Aucune indication n'a été donnée concernant la navette parlementaire, pas plus que la question du projet de loi de révision constitutionnelle.
Rien ne devrait dans tous les cas être acté avant une nouvelle rencontre entre Emmanuel Macron et les chefs des différents partis politiques qui devrait faire la part belle aux questions institutionnelles. Mais aucune date n'a pour l'heure été fixée.
"Le président a été clair sur l'IVG dans son discours, ça nécessite une réforme constitutionnelle, les travaux sont en cours", souligne-t-on à l'Elysée.
- Menaces -
Pour la sénatrice écologiste Mélanie Vogel, mettre la question de l'IVG dans une réforme plus globale - qui pour être adoptée devra être approuvée par 3/5e des membres du Parlement réunis en Congrès - illustre un "manque de volonté politique" et une forme de "cynisme".
"C'est mettre une proposition consensuelle dans un véhicule qui va se crasher dans le mur", estime Mme Vogel. "Mettre les parlementaires dans une situation de devoir voter sur des choses qui n'ont aucun rapport, c'est garantir l'échec du projet".
"C'est bien de faire des hommages à Simone Veil (ministre porteuse de la loi sur l'IVG de 1975, ndlr) mais derrière on attend des actes et pour l'instant les actes ne sont pas là", souligne la cheffe de file des députés LFI Mathilde Panot.
L'inscription de l'IVG dans la Constitution, droit actuellement reconnu dans une loi ordinaire, compliquerait toute tentative du législateur de supprimer ce droit ou d'y porter gravement atteinte, soulignent ses défenseurs.
"On n'en est pas au même stade qu'aux Etats-Unis mais on voit des restrictions sur le droit à l'avortement en Pologne ou encore en Hongrie et ça ne devrait pas tarder en Italie avec l'arrivée de l'extrême droite au pouvoir", note Sarah Durocher.

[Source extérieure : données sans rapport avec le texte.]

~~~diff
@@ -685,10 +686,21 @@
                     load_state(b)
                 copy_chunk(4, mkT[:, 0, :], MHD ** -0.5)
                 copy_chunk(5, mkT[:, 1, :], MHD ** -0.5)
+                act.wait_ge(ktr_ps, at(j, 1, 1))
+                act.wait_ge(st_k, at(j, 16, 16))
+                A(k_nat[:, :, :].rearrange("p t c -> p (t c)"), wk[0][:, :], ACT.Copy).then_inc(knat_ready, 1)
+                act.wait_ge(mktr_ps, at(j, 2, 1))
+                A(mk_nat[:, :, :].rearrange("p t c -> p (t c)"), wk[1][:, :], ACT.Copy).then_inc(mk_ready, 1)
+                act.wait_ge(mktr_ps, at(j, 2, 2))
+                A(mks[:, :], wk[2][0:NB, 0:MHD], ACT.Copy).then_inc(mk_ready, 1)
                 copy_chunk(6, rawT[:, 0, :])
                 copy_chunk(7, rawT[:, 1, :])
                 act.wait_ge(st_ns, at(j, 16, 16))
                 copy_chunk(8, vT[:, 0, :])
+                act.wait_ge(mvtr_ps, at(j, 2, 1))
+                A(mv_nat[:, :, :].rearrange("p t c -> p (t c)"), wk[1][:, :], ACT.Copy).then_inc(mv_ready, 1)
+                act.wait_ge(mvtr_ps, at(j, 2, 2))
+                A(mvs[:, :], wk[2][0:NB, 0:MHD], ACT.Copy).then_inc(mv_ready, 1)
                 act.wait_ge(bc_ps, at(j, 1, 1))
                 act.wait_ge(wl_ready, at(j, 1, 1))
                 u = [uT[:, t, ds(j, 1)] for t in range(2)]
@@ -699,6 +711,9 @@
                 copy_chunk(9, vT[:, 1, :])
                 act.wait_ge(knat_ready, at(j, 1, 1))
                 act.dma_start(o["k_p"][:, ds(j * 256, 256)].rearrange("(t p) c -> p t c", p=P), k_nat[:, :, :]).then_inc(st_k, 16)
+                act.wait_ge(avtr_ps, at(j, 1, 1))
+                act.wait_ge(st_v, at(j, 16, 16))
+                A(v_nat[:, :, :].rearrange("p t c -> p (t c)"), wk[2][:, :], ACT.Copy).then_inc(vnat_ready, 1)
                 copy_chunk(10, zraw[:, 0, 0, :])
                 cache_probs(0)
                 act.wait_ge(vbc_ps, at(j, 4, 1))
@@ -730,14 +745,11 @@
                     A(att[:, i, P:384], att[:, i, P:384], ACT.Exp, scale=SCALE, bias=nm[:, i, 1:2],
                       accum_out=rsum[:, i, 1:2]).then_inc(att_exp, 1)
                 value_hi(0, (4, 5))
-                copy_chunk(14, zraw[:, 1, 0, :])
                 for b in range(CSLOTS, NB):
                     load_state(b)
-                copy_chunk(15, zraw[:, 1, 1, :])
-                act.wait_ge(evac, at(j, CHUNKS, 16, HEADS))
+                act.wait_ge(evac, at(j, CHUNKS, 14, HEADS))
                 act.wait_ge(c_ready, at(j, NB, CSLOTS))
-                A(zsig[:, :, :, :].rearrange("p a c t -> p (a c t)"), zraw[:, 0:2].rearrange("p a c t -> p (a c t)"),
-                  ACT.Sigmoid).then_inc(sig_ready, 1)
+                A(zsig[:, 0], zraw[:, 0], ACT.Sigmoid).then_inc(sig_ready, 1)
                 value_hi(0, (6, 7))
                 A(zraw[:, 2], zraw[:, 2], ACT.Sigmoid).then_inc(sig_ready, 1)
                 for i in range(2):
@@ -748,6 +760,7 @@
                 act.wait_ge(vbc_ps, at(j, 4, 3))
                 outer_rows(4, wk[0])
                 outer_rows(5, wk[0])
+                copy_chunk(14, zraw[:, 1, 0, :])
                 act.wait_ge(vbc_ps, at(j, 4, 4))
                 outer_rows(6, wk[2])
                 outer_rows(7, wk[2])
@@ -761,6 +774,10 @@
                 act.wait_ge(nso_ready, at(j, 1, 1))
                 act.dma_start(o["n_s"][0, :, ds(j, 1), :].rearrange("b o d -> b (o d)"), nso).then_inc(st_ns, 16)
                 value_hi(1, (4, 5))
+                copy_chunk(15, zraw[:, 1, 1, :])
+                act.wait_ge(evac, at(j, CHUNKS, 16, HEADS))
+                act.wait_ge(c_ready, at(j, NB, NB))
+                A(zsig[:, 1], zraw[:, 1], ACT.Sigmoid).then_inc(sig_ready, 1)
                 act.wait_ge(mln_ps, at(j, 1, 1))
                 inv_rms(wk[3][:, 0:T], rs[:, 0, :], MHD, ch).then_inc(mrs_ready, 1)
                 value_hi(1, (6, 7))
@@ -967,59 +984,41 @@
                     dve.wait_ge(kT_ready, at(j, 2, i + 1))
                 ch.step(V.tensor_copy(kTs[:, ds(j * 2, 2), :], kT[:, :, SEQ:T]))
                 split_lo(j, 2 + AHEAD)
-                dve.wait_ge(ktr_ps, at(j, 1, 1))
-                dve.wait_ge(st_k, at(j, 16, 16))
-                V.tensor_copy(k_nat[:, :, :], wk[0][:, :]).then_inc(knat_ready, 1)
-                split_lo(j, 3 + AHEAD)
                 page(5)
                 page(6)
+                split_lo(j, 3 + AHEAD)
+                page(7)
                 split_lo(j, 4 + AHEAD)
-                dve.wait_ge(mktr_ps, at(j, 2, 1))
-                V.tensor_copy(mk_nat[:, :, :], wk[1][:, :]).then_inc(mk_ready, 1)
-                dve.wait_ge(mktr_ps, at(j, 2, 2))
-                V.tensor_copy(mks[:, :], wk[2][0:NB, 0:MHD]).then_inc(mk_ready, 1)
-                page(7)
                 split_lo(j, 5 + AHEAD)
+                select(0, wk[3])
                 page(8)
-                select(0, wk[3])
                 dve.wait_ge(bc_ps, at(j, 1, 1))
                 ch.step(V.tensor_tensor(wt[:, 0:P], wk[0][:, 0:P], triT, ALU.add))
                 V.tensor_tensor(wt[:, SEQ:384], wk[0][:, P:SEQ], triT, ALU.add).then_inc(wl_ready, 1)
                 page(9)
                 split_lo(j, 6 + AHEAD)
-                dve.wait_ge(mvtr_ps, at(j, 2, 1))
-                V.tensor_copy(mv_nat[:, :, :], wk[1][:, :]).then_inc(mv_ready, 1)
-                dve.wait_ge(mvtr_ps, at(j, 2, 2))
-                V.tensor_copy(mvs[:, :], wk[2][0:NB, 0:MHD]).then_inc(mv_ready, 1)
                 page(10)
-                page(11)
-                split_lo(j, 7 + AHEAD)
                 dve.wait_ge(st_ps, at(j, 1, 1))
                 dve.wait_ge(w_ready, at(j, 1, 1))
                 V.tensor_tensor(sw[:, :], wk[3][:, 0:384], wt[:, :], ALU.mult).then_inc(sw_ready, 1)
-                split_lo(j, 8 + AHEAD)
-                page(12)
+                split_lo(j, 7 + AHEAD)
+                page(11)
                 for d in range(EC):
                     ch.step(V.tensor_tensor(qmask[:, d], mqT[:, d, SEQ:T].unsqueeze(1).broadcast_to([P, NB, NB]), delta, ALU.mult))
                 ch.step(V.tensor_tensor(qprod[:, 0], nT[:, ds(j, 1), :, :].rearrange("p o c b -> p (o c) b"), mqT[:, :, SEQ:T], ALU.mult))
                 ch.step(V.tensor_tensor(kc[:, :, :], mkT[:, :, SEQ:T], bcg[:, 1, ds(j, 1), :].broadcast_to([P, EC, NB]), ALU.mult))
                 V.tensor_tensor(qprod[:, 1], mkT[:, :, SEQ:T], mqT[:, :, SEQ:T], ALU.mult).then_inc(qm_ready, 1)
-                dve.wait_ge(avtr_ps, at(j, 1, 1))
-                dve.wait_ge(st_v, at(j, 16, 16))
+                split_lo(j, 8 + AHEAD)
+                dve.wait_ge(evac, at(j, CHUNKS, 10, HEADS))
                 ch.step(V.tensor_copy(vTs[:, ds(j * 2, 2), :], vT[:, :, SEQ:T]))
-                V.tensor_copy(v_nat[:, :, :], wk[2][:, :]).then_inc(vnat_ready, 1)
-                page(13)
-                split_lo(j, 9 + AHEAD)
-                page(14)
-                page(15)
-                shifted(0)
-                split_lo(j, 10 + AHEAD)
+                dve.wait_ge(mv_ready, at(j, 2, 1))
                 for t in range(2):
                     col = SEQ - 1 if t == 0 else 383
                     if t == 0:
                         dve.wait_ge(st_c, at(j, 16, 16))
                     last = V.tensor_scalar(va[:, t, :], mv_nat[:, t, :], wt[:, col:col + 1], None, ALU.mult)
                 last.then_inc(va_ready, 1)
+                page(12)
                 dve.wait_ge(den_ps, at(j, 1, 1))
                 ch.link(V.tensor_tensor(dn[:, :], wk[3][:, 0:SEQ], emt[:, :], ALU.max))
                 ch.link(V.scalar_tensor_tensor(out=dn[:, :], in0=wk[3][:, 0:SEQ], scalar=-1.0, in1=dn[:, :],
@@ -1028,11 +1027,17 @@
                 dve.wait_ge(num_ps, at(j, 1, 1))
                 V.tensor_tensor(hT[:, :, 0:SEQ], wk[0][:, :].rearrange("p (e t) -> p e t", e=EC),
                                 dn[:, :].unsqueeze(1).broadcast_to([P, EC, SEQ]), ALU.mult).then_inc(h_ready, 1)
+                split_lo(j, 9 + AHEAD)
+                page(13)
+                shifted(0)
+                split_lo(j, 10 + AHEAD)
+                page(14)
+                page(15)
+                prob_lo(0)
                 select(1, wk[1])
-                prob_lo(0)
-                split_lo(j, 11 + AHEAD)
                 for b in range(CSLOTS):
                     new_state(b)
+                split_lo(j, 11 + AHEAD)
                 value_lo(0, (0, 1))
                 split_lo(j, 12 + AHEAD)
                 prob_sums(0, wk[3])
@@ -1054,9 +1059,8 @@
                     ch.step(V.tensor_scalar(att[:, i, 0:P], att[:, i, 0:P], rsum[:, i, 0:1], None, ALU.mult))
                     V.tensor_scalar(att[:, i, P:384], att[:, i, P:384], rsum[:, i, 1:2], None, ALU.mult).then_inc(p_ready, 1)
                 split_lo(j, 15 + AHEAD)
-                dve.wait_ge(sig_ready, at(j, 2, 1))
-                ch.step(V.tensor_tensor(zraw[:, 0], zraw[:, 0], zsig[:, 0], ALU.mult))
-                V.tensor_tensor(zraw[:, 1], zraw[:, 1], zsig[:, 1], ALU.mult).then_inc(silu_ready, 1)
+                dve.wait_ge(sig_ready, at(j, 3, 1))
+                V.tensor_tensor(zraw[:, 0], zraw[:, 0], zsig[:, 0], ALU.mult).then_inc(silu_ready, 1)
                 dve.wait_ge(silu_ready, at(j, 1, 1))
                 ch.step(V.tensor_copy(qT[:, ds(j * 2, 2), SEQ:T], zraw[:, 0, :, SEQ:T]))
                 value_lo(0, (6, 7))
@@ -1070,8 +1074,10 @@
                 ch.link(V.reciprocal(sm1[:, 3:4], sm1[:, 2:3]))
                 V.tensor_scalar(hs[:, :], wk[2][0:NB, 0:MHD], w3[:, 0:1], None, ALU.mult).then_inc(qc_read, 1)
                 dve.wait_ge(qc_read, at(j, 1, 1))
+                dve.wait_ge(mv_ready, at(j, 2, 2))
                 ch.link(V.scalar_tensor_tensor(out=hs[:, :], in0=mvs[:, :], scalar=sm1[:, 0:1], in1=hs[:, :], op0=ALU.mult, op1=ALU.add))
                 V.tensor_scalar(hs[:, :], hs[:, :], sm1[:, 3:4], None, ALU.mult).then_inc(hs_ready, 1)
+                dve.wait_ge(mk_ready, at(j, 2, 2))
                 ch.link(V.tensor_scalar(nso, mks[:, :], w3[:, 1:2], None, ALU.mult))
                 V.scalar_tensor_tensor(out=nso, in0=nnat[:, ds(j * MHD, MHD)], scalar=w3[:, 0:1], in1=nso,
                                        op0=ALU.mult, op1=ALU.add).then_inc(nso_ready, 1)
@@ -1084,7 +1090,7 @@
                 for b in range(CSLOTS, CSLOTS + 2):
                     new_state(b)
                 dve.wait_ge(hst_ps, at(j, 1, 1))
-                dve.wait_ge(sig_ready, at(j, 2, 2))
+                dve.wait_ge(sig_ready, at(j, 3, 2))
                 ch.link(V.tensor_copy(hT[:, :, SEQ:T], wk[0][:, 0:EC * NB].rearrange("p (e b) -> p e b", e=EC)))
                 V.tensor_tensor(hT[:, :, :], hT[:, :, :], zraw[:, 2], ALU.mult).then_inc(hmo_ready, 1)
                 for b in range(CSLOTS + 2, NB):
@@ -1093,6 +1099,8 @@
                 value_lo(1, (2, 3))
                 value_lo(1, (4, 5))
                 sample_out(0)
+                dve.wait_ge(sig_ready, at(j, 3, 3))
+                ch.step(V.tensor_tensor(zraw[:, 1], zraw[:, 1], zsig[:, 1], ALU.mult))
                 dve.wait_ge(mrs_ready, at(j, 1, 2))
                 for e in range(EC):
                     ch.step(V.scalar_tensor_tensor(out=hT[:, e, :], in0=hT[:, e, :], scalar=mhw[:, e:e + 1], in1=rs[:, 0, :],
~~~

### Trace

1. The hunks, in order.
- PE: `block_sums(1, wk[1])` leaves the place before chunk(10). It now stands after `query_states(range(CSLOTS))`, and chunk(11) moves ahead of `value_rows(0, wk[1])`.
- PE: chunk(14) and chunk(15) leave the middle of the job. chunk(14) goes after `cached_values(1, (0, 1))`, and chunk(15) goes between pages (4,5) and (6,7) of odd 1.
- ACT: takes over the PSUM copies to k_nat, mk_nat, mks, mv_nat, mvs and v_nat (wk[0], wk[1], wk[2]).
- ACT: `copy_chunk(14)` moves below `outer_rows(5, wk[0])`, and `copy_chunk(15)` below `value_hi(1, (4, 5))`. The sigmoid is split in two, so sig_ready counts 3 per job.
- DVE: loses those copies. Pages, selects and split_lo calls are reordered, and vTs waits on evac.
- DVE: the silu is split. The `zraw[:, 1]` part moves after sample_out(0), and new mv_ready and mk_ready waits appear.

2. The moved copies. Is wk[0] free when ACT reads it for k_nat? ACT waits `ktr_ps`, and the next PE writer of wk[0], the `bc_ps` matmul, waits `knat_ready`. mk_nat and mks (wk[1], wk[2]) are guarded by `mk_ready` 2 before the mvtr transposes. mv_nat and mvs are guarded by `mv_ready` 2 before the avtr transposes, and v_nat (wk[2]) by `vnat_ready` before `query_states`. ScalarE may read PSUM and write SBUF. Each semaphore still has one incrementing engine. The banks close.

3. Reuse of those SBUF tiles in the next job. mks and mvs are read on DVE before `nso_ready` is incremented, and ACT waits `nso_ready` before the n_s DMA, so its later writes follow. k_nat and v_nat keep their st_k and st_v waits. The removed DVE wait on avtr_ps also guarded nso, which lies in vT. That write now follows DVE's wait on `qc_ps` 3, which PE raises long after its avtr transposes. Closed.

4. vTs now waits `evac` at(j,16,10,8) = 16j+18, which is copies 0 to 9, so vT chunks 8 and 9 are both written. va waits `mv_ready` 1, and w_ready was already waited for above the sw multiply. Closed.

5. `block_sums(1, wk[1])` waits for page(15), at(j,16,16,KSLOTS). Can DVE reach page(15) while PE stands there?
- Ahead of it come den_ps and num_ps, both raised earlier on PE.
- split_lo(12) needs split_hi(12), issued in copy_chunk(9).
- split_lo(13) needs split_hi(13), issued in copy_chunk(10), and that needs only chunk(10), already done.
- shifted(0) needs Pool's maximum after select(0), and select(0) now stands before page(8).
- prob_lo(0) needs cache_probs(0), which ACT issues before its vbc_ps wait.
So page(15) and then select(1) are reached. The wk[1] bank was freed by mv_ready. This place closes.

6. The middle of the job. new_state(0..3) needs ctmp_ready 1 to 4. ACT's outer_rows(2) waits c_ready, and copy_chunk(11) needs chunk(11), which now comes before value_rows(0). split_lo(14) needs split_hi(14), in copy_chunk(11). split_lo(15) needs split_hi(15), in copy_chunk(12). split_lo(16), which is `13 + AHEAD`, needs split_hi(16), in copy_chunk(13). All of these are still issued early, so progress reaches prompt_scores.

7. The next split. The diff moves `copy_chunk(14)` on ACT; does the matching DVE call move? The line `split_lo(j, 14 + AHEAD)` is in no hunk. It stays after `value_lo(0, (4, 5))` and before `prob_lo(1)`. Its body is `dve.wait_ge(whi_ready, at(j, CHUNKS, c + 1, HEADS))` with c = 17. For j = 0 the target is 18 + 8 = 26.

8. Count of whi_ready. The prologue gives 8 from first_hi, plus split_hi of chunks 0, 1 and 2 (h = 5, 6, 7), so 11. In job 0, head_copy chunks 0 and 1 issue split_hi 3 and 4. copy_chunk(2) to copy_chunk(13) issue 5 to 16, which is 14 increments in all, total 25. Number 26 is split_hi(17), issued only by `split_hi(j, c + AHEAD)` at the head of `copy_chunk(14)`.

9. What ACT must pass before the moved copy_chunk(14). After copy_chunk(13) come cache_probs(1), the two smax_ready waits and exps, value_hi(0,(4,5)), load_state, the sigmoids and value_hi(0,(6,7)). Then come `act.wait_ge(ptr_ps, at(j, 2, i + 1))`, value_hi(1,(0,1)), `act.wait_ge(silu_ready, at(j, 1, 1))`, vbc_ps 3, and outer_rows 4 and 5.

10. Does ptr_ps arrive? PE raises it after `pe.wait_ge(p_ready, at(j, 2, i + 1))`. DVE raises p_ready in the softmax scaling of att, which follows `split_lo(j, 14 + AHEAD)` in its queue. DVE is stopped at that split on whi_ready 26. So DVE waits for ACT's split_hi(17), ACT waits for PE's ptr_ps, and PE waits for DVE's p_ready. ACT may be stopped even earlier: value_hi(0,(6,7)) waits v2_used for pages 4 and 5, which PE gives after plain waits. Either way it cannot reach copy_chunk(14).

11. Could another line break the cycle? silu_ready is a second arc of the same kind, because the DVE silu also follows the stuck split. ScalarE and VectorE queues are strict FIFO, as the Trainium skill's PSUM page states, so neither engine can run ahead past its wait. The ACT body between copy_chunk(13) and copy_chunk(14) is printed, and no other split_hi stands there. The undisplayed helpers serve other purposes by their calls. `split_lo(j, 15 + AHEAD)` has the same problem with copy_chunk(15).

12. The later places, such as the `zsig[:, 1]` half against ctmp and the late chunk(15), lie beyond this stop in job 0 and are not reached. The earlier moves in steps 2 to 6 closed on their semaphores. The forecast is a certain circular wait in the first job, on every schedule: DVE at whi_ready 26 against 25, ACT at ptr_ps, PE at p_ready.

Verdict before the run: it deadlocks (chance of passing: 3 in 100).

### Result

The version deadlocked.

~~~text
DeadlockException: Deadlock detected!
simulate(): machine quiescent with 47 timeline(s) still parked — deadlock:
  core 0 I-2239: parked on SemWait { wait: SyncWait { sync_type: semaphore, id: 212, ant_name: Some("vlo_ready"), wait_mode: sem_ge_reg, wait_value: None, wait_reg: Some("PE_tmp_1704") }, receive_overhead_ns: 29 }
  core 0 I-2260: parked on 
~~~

"Pourquoi en France y aurait-il une exception, comment peut-on se dire que l'avortement ne peut pas être menacé en France?", ajoute-t-elle, citant les attaques contre des antennes du planning familial en février en Gironde, en mars à Strasbourg et en août dans les Hautes-Alpes, ainsi que la "désinformation" orchestrée par les mouvements "anti-choix".
Selon un sondage Ifop publié en novembre 2022, près de neuf Français sur dix (86%) sont favorables à l'inscription du droit à l'IVG dans la Constitution.
Publiés mercredi, les derniers chiffres officiels font état d'un nombre d'IVG en hausse en 2022 (234.000) après deux années de baisse exceptionnelle liée à l'épidémie de Covid-19.